Entretanto, a categoria cobra que o governo apresente garantias mais efetivas para manter a estabilidade financeira da ParanaPrevidência. Para isso, já havia apresentado mais de dez emendas ao texto que está sendo discutido. Conforme o sindicato, as negociações avançaram, entretanto, existem pontos fundamentais que ainda precisam ser revistos. Segundo a entidade, os servidores são contrários à retroatividade do projeto de lei. Pelo texto apresentado, as mudanças seriam retroativas a janeiro deste ano – o que significaria um aporte aos cofres do Estado de R$ 500 milhões. A categoria também cobra a paridade entre servidores na formação dos conselhos da ParanaPrevidência, além de assegurar o aporte de R$ 1 bilhão no Fundo Previdenciário. 

"Esse projeto é fruto de um descompasso das finanças do Estado. O que o governo está fazendo é tentar resolver os seus problemas dos próximos anos. A impressão que dá é que o governador Carlos Alberto está a passeio. Ele vai resolver seu problema, pegar o dinheiro e depois deixar o estrago para quem vem na sequência", disse Tadeu Veneri (PT), da bancada de oposição. 

Já para o líder da base aliada, Luiz Cláudio Romanelli (PMDB), o projeto foi amplamente discutido e fruto de consenso entre os parlamentares. "Não há nenhuma pressa em votar o projeto. Há um calendário que ficou acertado com os servidores. Durante o mês de março nós discutiríamos o projeto e em abril a proposta seguiria para o plenário.
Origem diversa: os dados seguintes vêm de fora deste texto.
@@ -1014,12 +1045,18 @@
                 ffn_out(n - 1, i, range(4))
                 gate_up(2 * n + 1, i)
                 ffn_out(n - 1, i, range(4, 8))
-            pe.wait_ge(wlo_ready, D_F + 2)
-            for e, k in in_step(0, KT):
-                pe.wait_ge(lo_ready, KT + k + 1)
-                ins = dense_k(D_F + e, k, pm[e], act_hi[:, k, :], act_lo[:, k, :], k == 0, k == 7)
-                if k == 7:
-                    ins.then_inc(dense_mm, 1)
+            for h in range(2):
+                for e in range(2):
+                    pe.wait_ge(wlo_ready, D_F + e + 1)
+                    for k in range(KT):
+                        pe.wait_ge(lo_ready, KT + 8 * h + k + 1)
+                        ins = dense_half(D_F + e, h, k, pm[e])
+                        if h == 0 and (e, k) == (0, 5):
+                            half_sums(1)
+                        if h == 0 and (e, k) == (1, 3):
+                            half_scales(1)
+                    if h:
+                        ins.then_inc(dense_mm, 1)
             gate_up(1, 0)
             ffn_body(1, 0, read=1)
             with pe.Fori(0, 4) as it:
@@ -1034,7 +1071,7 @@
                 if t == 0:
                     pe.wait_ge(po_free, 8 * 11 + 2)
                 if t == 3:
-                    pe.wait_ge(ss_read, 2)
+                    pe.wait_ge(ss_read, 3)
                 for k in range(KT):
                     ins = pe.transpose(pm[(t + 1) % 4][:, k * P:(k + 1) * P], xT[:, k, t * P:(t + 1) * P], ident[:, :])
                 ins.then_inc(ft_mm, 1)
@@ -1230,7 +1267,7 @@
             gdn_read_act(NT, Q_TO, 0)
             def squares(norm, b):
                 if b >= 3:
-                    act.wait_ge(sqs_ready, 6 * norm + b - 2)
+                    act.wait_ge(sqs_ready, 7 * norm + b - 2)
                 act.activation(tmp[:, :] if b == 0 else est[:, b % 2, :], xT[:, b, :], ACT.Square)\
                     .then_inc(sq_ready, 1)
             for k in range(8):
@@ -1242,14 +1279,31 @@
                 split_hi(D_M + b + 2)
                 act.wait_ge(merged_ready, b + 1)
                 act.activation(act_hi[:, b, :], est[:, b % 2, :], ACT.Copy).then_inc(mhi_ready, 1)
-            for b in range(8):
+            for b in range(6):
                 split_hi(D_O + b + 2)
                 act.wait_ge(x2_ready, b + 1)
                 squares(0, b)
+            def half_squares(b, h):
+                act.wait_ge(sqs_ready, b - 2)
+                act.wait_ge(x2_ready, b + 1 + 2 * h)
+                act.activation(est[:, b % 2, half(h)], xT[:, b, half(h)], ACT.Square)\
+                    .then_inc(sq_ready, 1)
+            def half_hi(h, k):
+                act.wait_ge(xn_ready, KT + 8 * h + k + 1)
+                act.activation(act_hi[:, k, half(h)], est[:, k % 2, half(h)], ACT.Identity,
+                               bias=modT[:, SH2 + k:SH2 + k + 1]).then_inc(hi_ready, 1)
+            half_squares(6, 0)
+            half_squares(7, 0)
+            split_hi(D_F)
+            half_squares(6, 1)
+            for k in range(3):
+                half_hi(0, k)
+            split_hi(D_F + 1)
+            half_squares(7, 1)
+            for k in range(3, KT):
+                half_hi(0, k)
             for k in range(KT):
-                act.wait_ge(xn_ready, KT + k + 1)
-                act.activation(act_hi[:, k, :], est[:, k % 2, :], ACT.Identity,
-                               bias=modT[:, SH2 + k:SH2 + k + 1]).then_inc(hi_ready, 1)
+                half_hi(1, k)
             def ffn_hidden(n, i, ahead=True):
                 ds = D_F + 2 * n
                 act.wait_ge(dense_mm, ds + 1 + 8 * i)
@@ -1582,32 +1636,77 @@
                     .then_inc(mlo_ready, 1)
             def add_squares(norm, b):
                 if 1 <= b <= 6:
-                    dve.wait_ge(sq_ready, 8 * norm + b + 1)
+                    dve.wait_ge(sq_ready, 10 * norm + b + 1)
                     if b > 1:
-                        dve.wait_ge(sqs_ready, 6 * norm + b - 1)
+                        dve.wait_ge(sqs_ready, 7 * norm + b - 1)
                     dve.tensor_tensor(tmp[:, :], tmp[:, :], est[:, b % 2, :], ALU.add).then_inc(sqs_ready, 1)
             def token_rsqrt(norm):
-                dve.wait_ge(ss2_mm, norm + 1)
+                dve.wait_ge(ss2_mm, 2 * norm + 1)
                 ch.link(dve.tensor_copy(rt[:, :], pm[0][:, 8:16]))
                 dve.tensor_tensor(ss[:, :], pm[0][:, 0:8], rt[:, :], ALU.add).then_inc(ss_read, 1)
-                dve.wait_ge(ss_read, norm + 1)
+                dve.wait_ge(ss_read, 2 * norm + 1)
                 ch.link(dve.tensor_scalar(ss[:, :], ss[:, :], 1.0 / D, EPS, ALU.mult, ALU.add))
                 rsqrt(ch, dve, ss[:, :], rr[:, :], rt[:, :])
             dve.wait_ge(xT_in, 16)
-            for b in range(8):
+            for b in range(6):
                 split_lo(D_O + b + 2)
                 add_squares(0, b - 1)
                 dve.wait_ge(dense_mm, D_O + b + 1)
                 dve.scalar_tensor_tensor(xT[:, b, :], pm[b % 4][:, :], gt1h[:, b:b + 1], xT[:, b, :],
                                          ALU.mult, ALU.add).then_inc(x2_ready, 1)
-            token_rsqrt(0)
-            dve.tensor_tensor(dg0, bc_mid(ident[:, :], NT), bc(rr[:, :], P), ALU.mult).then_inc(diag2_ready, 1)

Não há nenhum atropelo", destacou. 

AJUSTE FISCAL 

Os deputados ainda aprovaram ontem, em terceira discussão durante a sessão extraordinária, o "pacotão" de ajuste fiscal do Executivo. O projeto prevê mais de uma dezena de medidas consideradas fundamentais para tirar o Estado da situação financeira crítica. Entre corte de despesas e aumento de receitas, o governo espera obter um saldo positivo de até R$ 2 bilhões. A proposta, por exemplo, permite ao Executivo vender débitos que tem a receber, no mercado privado, na forma de debêntures, a serem emitidas por Sociedade de Propósito Específico (SPE) ou Fundo de Investimento. Essa foi a maneira encontrada para antecipar fluxos de caixa futuros com impostos em atraso sem comprometer a capacidade de endividamento prevista em lei. O governo também aposta num programa de refinanciamento de dívidas contraídas até 2014, que oferecerá descontos de até 75% no valor das multas e de até 60% no valor dos juros.